U.S. refiners have taken a beating recently due to an announcement late last month that the U.S. will allow exports of minimally refined condensate, a form of ultralight crude oil. If condensate export volumes are sufficiently large, they will put upward pressure on domestic crude benchmark prices like West Texas Intermediate (WTI) and downward pressure on the price of Brent, the global crude benchmark, thereby reducing refiners' margins.
Judging by the markets' reaction to the ruling, investors seem to believe that it's a pretty big deal. Since it was announced in late June, shares of Valero, the nation's largest independent refiner, have slumped 15%, while shares of Marathon Petroleum are down about 13%. With both companies trading at seemingly cheap valuations, is now the right time to buy?
The bull case
I think it could be. Here's why. To my mind, the condensate export ruling doesn't appear to signal a major strategic change in U.S. policy toward crude oil exports and may instead merely be a clarification of existing statute. And even if it does signal a major change, additional hurdles including infrastructure limitations and high processing and export costs suggest export volumes will be low.
If this is the case, then I think Valero and Marathon Petroleum are two of the most attractive refining stocks right now. Firstly, they're cheap. Valero trades at just eight times forward earnings and commands an EV/EBITDA multiple of just over five times, while Marathon Petroleum's forward P/E is also eight times and its EV/EBITDA multiple is just north of six times -- big discounts to peers, including Western Refining, HollyFrontier, and even Tesoro, which trade at 13 times, 11 times, and nine times forward earnings, respectively.
Gulf Coast advantage
Second, their concentration along the Gulf Coast should prove to be a major advantage in coming quarters. This is mainly because North American crude oil production continues to grow rapidly with much of it being directed toward the Gulf Coast. As a result, the previous glut in Cushing, Oklahoma, the nation's main oil storage hub, has shifted toward the Gulf Coast.

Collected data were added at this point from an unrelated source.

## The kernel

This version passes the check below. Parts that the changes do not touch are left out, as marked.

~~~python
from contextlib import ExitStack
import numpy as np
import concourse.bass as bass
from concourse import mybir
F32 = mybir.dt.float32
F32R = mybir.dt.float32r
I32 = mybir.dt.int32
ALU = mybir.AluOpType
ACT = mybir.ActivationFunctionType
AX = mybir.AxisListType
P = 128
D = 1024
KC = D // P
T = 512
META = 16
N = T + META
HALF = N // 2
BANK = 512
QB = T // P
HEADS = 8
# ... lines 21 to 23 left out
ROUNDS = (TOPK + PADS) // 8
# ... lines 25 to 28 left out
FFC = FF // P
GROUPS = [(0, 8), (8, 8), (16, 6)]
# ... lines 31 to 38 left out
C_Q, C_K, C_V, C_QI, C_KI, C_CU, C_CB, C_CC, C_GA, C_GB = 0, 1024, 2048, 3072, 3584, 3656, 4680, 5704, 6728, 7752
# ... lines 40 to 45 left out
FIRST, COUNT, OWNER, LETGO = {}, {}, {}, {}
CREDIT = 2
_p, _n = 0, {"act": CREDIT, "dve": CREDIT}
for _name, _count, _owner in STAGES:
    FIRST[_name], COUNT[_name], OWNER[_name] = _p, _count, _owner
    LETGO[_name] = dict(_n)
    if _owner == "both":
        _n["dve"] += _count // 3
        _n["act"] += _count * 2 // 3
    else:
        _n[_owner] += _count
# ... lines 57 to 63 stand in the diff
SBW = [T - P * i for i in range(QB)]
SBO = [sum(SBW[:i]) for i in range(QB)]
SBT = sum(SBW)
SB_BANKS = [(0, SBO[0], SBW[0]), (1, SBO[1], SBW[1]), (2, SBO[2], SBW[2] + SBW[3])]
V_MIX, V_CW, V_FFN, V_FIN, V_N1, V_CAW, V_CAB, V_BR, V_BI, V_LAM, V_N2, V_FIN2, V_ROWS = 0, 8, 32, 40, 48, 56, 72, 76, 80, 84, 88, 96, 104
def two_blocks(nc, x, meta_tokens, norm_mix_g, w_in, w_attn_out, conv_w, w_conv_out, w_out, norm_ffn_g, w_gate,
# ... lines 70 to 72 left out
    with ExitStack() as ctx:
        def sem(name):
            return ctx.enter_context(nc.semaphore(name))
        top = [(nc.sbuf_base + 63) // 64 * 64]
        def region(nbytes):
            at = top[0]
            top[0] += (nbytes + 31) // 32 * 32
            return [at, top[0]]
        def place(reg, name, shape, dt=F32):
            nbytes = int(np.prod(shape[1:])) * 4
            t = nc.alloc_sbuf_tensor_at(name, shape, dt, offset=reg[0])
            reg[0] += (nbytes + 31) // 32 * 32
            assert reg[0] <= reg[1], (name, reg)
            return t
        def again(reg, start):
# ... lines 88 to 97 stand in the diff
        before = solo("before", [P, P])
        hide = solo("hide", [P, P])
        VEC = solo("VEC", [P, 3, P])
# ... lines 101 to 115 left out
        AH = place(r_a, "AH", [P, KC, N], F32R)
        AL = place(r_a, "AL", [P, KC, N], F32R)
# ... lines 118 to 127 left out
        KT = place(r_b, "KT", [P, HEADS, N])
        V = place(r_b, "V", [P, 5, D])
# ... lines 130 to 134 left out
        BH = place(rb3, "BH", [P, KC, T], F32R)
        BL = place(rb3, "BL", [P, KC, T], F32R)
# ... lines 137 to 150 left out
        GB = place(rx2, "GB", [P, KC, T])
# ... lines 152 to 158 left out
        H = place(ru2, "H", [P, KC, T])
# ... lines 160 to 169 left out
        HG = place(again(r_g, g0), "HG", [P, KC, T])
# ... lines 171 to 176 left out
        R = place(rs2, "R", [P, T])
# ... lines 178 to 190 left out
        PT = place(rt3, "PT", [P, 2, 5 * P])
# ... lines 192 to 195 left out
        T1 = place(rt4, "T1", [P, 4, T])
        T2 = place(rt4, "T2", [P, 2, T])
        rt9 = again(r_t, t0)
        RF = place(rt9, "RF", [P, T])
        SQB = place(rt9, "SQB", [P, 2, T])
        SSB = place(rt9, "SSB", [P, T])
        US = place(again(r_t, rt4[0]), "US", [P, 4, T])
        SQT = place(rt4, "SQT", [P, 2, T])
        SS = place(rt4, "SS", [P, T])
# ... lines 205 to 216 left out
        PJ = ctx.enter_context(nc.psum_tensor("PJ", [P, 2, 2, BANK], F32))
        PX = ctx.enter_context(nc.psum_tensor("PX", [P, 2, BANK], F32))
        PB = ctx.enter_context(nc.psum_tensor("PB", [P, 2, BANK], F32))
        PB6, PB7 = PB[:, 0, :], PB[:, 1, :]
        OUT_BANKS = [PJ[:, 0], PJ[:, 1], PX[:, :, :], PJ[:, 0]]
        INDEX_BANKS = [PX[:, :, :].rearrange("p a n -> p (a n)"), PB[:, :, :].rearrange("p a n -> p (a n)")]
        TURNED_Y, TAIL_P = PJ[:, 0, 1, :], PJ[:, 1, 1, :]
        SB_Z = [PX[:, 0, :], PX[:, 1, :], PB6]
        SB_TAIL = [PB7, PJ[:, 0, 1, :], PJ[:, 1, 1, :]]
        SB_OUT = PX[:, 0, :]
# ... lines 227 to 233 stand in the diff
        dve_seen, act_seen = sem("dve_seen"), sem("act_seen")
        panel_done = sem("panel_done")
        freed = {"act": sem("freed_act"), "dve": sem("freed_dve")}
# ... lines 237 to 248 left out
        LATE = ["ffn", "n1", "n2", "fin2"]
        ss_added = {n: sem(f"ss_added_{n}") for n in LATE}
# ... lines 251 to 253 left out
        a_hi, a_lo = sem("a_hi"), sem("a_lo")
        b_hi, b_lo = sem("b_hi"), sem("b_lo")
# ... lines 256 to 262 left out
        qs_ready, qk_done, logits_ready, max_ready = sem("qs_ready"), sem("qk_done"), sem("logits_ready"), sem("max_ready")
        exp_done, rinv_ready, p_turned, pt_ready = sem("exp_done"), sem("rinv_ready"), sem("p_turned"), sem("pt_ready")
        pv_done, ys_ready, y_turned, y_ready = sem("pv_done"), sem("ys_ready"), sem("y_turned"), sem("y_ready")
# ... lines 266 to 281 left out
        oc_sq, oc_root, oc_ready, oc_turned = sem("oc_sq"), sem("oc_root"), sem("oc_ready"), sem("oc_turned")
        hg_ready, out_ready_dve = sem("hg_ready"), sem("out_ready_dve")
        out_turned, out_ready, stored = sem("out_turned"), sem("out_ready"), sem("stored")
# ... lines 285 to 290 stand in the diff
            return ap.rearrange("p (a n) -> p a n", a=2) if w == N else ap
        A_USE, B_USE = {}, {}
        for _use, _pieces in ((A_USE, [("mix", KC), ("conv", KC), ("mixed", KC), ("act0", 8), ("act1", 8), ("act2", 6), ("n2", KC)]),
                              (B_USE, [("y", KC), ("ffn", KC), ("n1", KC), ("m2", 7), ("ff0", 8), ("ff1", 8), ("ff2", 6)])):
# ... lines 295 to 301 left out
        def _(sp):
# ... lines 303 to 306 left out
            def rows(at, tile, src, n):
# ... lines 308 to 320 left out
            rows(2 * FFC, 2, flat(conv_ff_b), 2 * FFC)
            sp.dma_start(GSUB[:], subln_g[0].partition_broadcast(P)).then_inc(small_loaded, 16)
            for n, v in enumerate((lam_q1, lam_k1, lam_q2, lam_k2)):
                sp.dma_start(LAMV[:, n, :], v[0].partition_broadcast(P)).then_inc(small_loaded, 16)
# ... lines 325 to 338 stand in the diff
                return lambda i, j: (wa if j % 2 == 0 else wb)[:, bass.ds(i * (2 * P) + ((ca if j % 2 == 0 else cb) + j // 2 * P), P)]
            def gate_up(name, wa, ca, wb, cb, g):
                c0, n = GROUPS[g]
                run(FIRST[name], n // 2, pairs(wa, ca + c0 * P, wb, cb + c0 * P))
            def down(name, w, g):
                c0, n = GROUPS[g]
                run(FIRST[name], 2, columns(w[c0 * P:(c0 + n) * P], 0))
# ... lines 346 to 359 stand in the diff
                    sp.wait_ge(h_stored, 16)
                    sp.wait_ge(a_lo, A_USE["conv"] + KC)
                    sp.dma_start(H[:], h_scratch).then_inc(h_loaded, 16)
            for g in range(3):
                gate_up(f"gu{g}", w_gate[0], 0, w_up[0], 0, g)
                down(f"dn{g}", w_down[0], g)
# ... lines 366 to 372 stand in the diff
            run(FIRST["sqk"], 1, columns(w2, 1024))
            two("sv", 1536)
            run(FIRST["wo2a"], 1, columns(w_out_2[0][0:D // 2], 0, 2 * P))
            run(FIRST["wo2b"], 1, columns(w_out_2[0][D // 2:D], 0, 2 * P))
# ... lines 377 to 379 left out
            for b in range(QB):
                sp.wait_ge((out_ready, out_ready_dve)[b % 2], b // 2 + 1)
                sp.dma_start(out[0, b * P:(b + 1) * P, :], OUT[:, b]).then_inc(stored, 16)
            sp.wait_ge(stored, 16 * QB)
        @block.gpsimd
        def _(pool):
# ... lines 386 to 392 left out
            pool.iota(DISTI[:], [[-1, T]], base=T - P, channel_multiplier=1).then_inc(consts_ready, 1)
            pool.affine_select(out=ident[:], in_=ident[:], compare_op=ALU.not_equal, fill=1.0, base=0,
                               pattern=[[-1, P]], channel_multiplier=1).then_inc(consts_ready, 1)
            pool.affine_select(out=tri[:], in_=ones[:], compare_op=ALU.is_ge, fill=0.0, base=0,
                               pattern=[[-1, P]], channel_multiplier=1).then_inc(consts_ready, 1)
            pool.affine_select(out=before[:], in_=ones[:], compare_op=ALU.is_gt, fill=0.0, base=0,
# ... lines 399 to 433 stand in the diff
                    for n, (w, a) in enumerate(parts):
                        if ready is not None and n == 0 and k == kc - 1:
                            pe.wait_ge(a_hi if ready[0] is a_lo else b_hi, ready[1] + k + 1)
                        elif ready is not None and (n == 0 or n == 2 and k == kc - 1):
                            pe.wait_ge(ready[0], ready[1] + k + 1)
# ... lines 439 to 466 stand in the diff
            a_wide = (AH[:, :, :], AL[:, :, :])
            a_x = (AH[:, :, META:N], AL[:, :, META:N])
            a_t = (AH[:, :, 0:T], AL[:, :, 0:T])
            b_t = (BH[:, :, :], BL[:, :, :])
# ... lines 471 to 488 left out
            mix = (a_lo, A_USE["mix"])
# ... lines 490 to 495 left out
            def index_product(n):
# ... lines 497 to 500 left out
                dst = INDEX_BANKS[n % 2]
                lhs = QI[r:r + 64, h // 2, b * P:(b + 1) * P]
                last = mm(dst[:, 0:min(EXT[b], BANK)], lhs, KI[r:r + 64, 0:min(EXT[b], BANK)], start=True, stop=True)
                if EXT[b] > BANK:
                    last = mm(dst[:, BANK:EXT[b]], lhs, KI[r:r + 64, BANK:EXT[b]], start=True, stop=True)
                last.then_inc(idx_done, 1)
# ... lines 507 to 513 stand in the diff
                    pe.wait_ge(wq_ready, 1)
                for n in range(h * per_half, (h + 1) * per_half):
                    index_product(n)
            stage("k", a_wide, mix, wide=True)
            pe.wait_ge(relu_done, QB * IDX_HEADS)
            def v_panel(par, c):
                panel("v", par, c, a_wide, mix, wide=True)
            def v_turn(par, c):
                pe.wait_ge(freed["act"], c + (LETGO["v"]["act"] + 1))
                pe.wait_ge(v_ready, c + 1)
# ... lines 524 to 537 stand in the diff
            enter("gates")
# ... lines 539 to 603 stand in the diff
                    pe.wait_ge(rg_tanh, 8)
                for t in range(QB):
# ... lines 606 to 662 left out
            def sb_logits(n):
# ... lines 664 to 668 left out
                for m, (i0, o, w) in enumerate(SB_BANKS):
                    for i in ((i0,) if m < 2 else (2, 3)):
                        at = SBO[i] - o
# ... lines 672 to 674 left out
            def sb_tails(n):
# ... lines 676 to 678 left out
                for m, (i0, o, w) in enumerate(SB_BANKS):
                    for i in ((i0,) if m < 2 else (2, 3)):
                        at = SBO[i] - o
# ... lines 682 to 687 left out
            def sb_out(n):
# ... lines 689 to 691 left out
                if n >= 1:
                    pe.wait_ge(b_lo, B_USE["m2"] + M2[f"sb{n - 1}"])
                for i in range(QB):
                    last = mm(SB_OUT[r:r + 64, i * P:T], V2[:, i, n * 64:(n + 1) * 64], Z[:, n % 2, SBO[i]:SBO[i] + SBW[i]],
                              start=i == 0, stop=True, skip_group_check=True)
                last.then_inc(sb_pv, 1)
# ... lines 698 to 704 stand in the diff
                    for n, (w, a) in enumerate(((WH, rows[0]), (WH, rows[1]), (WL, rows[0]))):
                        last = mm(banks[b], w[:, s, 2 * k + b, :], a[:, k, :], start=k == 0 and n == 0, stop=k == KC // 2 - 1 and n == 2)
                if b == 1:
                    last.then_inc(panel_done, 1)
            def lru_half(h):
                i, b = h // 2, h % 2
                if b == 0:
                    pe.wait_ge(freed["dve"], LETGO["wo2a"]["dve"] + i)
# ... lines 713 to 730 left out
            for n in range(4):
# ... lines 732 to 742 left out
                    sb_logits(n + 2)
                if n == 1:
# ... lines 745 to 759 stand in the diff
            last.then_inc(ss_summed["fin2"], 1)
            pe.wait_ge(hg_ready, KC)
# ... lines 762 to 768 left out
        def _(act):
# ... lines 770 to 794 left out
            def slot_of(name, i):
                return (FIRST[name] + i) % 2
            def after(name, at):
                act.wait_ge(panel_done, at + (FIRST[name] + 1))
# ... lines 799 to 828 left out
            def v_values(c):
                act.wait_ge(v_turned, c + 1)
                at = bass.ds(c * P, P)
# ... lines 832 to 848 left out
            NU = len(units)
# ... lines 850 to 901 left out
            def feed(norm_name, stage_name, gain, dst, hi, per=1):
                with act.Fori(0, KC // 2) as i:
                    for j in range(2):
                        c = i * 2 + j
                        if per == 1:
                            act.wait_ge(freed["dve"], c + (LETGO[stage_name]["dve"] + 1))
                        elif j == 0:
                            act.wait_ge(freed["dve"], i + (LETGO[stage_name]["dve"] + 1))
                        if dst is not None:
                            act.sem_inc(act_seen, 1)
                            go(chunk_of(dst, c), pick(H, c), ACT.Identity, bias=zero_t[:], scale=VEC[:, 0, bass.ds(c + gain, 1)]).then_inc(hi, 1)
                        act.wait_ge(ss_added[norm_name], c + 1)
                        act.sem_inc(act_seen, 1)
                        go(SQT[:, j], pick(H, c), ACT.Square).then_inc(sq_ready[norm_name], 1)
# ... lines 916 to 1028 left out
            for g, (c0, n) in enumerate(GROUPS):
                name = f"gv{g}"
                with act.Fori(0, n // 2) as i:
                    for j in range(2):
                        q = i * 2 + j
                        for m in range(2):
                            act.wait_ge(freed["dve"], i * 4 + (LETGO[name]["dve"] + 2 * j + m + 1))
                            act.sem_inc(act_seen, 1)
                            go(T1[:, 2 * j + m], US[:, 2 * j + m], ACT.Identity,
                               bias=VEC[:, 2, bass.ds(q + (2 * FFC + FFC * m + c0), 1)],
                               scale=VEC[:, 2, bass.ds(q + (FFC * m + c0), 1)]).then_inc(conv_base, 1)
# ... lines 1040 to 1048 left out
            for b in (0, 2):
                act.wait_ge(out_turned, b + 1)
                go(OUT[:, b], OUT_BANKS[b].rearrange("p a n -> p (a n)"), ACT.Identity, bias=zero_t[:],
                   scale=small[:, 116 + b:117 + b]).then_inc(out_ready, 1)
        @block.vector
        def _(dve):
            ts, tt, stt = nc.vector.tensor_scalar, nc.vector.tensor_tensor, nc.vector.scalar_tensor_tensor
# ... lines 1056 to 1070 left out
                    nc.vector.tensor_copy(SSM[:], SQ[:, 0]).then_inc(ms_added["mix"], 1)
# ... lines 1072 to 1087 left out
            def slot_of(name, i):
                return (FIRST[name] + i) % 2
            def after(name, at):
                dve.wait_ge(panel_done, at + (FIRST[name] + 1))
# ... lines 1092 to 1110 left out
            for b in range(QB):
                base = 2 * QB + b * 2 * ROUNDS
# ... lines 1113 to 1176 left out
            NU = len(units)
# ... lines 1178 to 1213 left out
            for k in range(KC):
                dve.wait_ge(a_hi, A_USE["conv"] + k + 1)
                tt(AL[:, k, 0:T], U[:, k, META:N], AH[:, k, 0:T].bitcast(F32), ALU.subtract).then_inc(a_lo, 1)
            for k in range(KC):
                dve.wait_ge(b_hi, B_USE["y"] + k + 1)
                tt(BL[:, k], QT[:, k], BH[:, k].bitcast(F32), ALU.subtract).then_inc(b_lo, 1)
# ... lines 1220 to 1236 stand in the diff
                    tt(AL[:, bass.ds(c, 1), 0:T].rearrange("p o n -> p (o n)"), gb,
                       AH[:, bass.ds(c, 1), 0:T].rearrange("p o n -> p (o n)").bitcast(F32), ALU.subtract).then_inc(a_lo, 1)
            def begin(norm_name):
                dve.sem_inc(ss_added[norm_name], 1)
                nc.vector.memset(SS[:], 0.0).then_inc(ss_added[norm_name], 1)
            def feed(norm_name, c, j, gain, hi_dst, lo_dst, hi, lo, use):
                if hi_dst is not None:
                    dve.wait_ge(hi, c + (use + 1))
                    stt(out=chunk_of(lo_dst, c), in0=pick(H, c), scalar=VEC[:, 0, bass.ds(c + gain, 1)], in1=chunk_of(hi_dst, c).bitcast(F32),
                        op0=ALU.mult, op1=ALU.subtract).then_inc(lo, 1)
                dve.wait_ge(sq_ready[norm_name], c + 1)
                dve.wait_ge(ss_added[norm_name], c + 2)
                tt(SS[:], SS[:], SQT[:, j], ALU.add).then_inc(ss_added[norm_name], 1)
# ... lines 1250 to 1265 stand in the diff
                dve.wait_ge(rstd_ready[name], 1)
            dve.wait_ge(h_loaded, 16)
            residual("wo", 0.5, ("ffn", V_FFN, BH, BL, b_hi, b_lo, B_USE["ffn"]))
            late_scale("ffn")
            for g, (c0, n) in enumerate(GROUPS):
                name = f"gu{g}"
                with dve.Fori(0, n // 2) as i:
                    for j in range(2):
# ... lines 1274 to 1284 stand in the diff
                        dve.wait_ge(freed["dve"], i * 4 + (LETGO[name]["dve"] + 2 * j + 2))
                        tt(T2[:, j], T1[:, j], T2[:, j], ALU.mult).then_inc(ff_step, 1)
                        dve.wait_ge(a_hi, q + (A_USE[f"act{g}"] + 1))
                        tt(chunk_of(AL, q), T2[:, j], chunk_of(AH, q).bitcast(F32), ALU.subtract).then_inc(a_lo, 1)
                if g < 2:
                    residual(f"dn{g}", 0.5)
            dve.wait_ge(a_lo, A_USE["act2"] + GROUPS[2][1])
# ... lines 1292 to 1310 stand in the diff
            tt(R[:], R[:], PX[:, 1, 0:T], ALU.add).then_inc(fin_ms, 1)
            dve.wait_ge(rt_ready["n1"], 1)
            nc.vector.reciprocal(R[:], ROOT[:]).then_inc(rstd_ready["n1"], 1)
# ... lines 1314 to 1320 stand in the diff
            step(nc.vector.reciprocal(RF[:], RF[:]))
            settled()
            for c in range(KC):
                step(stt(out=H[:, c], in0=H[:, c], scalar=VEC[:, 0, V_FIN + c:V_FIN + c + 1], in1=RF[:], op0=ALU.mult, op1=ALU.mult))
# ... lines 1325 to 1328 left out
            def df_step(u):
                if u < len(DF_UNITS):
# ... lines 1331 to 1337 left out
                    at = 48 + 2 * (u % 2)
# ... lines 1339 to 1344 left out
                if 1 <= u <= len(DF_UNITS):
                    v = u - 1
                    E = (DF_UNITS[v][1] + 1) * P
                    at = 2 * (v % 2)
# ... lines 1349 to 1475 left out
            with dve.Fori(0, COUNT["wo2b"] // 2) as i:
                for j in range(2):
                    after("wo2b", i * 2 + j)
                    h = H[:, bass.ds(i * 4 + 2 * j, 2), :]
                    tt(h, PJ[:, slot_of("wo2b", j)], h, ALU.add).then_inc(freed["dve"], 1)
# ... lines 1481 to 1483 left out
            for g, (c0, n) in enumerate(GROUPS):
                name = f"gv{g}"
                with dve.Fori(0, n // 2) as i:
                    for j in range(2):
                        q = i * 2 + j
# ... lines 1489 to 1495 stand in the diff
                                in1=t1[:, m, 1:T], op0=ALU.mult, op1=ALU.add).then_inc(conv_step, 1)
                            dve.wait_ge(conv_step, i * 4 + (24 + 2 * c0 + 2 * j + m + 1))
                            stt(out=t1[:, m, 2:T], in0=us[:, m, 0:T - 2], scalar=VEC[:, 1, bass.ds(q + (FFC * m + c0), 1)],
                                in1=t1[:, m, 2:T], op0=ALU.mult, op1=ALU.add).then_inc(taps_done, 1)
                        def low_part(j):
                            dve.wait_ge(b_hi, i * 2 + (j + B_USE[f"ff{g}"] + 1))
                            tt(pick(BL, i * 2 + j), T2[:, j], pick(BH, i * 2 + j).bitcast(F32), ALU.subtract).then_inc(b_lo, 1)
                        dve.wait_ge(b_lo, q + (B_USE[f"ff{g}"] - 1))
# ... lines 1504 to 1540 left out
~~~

Meanwhile, geopolitical risks in Russia, Iraq, and other key oil-producing regions suggest the risk to Brent is skewed to the upside. This means that Gulf Coast differentials relative to Brent are likely to remain high in the near-term. If true, Valero and Marathon stand out as two of the biggest beneficiaries.
Valero has roughly 55% of its total refining throughput capacity located along the Gulf Coast, while Marathon's Gulf Coast refineries now account for a whopping 62% of its total refining capacity thanks to its acquisition of BP's Texas City refinery in February of last year. In addition to their location advantage, Marathon and Valero have plenty else going for them.
Marathon benefits from a number of accretive acquisitions that will diversify its earnings away from the historically volatile refining business and toward more stable midstream and retail operations. For instance, its recent purchase of Hess' retail business effectively doubled its retail store count and gave it a leading position in the lucrative East Coast retail gasoline market.
The company is also investing heavily to improve its refined product export capacity. By 2018, it expects to boost its export capacity to 475,000 barrels per day (b/d), up from 320,000 b/d last year. Combined with its peer-leading return of capital -- highlighted by the repurchase of more than $3 billion worth of shares over the past two years -- I think Marathon deserves to command a higher multiple.
Meanwhile, Valero benefits from its unparalleled size and scale and its robust balance sheet, which boasted more than $3.6 billion in cash and equivalents and long-term debt of less than $6 billion as of the end of the first quarter. With that cash pile likely to grow even more this year, the company could easily pursue a share buyback program or significantly boost its dividend.
Like Marathon, Valero is also investing heavily to boost its light crude oil processing capacity. The company plans to add crude topping units at its 160,000-b/d Houston refinery and its 325,000-b/d Corpus Christi refinery, which will boost their light crude processing capacity by 90,000 b/d and 70,000 b/d, respectively, by year-end 2015. This should provide a further uplift to margins.
Though Valero and Marathon's outlooks hinge on the volume of condensate exports, their concentrated refining footprints along the Gulf Coast should prove to be a major competitive advantage over peers in coming quarters. Combined with their cheap valuations and other advantages, they may be two of the best picks in the refining sector right now.